Gentrification Conversation: Part One

I didn’t expect to be married to one of the bad guys, but there it is.

My husband Kendall was recently asked to lead a workshop at a seminary conference. I came along to help him keep time. While we were waiting for everyone else to arrive, I read the program. We were Track #2.

Track #2: Neighborhoods and Development. Goal: To assist churches and communities in analyzing and responding to physical, cultural, and socio-political changes within neighborhoods as a result of urban development policies and approaches.

This was a mouthful, but I knew what it meant. My husband works for a local Community Development Corporation (CDC) that has succeeded, over the past decade or two, to bring significant changes to the East Liberty neighborhood of Pittsburgh. Changes like a dramatic reduction in the crime rate; changes like an upturn in the housing market. Changes like opening (at that time) the only Whole Foods in Western Pennsylvania.

Changes like white people walking the streets with yoga mats tucked under their arms.

3936450656_1d6e343e2a_oAnd the word, the g-word, began to buzz in conversation, public and private. By the time of the conference, I was used to concerned friends asking questions like, “But what will happen to all of the residents who were already there?” or “What if rents rise and push people out?”

Kendall had answers to these questions: His organization had secured a large number of affordable units a decade earlier. More than a third of the housing in the neighborhood is subsidized long-term. The improved market could create generational wealth for current residents. The increased tax revenue benefited public schools. Turn-of-the-century houses were expensive to renovate, and without investment, they would rot and be torn down.

And finally, if our friends weren’t convinced (they usually weren’t), he would remind them that his organization had merely enacted the results of two extensive community plans, done in 1999 and 2010. These plans called for the creation of a mixed-income community, and that is what East Liberty was becoming.

“But isn’t it just being gentrified?” was the shorthand response, or, as one brave participant in the seminary workshop finally voiced, “Aren’t you just trying to get rid of all the black people?”

I checked the time; Kendall was just halfway done.

*****

This month’s theme at You Are Here is “Together in Place,” and as I have reflected on the gentrification conversations that go along with being married to my husband, I realize that a “Mixed Income Community”, however attractive in theory, is messy and frightening in practice.

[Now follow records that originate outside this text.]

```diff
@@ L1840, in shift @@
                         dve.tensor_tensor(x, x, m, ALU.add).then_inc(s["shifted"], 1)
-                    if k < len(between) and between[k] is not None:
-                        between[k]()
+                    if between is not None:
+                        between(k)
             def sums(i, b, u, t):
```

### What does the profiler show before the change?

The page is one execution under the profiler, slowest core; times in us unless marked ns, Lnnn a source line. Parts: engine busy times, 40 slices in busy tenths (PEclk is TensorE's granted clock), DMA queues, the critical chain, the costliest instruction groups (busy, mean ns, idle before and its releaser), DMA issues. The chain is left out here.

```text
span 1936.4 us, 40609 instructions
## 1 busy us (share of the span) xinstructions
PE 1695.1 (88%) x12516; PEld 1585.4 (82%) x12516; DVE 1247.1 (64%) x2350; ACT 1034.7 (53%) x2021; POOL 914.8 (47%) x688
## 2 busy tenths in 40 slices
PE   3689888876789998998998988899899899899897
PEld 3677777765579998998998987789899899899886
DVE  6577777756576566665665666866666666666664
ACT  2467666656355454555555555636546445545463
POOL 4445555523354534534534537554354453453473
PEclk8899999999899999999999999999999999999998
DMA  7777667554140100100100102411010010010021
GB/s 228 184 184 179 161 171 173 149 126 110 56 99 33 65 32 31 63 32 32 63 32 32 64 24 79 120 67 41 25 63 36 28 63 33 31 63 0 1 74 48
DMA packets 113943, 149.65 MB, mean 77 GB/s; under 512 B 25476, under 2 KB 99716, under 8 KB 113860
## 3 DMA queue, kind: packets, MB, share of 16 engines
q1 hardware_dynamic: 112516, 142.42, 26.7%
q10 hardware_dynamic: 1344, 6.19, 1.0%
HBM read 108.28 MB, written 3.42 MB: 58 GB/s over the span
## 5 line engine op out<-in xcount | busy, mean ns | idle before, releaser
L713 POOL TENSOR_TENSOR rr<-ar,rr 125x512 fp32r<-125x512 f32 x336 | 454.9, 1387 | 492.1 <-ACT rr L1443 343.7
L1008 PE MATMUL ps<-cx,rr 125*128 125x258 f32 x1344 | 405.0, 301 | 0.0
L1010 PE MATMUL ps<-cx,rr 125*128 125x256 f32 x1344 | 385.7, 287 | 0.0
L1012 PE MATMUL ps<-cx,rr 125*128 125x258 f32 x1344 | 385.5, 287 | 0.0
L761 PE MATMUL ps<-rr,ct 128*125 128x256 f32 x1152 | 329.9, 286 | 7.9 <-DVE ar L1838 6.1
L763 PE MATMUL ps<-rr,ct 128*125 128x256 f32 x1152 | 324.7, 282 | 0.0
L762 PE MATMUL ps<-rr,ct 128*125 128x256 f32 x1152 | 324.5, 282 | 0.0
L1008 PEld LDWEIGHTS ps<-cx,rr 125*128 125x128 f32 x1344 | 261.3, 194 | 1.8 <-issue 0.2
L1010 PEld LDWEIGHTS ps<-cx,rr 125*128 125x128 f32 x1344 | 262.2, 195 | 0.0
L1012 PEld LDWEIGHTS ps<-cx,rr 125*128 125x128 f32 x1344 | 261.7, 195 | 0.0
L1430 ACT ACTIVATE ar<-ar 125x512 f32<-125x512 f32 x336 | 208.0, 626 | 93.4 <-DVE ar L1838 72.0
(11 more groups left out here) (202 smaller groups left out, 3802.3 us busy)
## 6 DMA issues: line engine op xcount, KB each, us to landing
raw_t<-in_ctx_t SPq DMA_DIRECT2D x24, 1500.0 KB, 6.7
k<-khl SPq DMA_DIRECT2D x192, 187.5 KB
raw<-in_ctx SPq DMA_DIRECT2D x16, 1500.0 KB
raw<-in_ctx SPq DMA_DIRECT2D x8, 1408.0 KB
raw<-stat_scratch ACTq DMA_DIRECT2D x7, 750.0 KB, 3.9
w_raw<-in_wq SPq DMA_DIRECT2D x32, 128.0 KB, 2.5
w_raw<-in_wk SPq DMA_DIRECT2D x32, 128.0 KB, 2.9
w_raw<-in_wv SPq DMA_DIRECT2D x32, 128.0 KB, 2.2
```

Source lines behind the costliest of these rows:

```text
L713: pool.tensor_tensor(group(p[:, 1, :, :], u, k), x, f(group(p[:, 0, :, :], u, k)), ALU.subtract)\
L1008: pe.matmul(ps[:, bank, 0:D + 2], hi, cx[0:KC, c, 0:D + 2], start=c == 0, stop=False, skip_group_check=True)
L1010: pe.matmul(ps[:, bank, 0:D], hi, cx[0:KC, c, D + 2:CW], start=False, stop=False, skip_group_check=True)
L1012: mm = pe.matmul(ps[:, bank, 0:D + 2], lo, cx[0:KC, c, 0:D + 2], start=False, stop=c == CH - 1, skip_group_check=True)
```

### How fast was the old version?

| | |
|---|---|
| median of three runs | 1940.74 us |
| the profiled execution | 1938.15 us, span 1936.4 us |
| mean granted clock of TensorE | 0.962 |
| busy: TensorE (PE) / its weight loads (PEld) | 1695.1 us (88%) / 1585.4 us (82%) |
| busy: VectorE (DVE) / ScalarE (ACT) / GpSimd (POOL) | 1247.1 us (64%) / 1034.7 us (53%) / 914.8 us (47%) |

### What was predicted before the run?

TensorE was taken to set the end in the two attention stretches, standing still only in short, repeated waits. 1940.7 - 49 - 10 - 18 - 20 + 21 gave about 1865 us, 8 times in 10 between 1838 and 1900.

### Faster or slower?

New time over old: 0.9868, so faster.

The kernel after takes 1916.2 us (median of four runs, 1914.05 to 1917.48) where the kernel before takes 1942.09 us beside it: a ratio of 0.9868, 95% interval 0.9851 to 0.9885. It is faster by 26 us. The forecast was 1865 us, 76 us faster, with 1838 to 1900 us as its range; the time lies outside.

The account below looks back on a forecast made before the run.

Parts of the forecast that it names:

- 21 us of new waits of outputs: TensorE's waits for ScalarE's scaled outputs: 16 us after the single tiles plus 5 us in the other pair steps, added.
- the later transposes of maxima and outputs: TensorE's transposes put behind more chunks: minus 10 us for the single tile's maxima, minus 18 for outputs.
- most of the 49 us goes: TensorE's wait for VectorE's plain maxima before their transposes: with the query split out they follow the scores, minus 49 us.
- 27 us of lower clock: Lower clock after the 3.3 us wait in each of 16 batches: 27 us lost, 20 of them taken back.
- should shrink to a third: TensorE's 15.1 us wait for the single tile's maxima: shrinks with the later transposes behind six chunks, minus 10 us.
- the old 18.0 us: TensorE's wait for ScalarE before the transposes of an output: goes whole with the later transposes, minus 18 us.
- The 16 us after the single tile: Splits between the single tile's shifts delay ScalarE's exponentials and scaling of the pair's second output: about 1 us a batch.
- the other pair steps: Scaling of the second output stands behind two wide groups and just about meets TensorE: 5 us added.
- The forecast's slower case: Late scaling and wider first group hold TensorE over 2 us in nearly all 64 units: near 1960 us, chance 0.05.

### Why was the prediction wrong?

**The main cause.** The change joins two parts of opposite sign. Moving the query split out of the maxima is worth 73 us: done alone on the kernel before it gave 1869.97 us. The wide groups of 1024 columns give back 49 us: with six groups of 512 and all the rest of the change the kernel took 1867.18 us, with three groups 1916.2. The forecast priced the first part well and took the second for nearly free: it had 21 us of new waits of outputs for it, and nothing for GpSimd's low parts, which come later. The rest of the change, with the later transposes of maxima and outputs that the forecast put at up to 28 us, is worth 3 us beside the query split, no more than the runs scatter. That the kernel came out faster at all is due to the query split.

Consider the alternative. Isn’t there something in us, as human beings, that is drawn to living near people who look like us, act like us, and make just about as much money as we do? Why else would we create gated communities? Why else, sixty years ago, did people flee to the suburbs? And why else, as the wealthy (in Pittsburgh, read ‘white people’) return to the cities in this decade, would there be a sense of invasion and take-over?

Take-over. This was the phrase my friend used as we sat together in the car after Kendall’s presentation. “I know that he’s got a convincing argument,” he conceded, staring out the window, “but there’s just this sense that people have, this sense that their world is being taken over, and there’s nothing they can do to stop it. It feels like a take-over, and that’s scary.”

For awhile, we sat in silence. Neither of us had any answers. There were good reasons to build a mixed-income community; there were compelling arguments for the change. The cost of doing nothing, of stagnation, of the status-quo, of ghettos and gated communities, was also high.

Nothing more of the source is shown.